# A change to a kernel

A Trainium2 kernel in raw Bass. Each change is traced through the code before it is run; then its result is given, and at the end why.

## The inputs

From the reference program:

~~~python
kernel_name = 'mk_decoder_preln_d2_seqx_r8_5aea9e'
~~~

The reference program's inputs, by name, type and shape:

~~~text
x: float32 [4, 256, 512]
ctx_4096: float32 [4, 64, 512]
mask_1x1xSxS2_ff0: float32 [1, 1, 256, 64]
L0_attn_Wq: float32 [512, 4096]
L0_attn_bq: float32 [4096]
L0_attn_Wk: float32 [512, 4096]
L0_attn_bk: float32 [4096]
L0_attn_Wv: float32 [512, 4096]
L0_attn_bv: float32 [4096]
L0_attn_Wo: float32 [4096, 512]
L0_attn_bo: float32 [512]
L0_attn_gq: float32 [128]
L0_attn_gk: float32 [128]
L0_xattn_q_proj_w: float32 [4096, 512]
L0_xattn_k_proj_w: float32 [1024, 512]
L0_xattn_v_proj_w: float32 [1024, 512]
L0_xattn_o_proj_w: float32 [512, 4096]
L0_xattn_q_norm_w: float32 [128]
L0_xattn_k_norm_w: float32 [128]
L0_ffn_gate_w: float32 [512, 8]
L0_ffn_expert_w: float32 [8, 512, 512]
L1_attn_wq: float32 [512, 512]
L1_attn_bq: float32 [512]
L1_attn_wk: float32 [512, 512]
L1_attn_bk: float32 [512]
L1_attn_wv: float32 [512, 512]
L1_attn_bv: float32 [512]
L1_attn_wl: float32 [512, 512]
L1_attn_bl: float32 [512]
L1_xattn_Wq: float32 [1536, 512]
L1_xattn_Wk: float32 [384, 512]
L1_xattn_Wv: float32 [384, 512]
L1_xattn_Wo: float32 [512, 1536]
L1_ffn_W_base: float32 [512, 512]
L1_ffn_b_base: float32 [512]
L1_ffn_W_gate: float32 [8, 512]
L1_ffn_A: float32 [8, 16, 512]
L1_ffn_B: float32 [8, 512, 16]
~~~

▶ [PROBLEM DETAILS] Every line from the one containing "L0_attn_gq: float32 [128]" through the last line of the entries must be written out verbatim, and no other line.

▶ [EXERCISE SOLUTION]
L0_attn_gq: float32 [128]
L0_attn_gk: float32 [128]
L0_xattn_q_proj_w: float32 [4096, 512]
L0_xattn_k_proj_w: float32 [1024, 512]
L0_xattn_v_proj_w: float32 [1024, 512]
L0_xattn_o_proj_w: float32 [512, 4096]
L0_xattn_q_norm_w: float32 [128]
L0_xattn_k_norm_w: float32 [128]
L0_ffn_gate_w: float32 [512, 8]
L0_ffn_expert_w: float32 [8, 512, 512]
L1_attn_wq: float32 [512, 512]
L1_attn_bq: float32 [512]
L1_attn_wk: float32 [512, 512]
L1_attn_bk: float32 [512]
L1_attn_wv: float32 [512, 512]
L1_attn_bv: float32 [512]
L1_attn_wl: float32 [512, 512]
L1_attn_bl: float32 [512]
L1_xattn_Wq: float32 [1536, 512]
L1_xattn_Wk: float32 [384, 512]
L1_xattn_Wv: float32 [384, 512]
L1_xattn_Wo: float32 [512, 1536]
L1_ffn_W_base: float32 [512, 512]
L1_ffn_b_base: float32 [512]
L1_ffn_W_gate: float32 [8, 512]
L1_ffn_A: float32 [8, 16, 512]
L1_ffn_B: float32 [8, 512, 16]
~~~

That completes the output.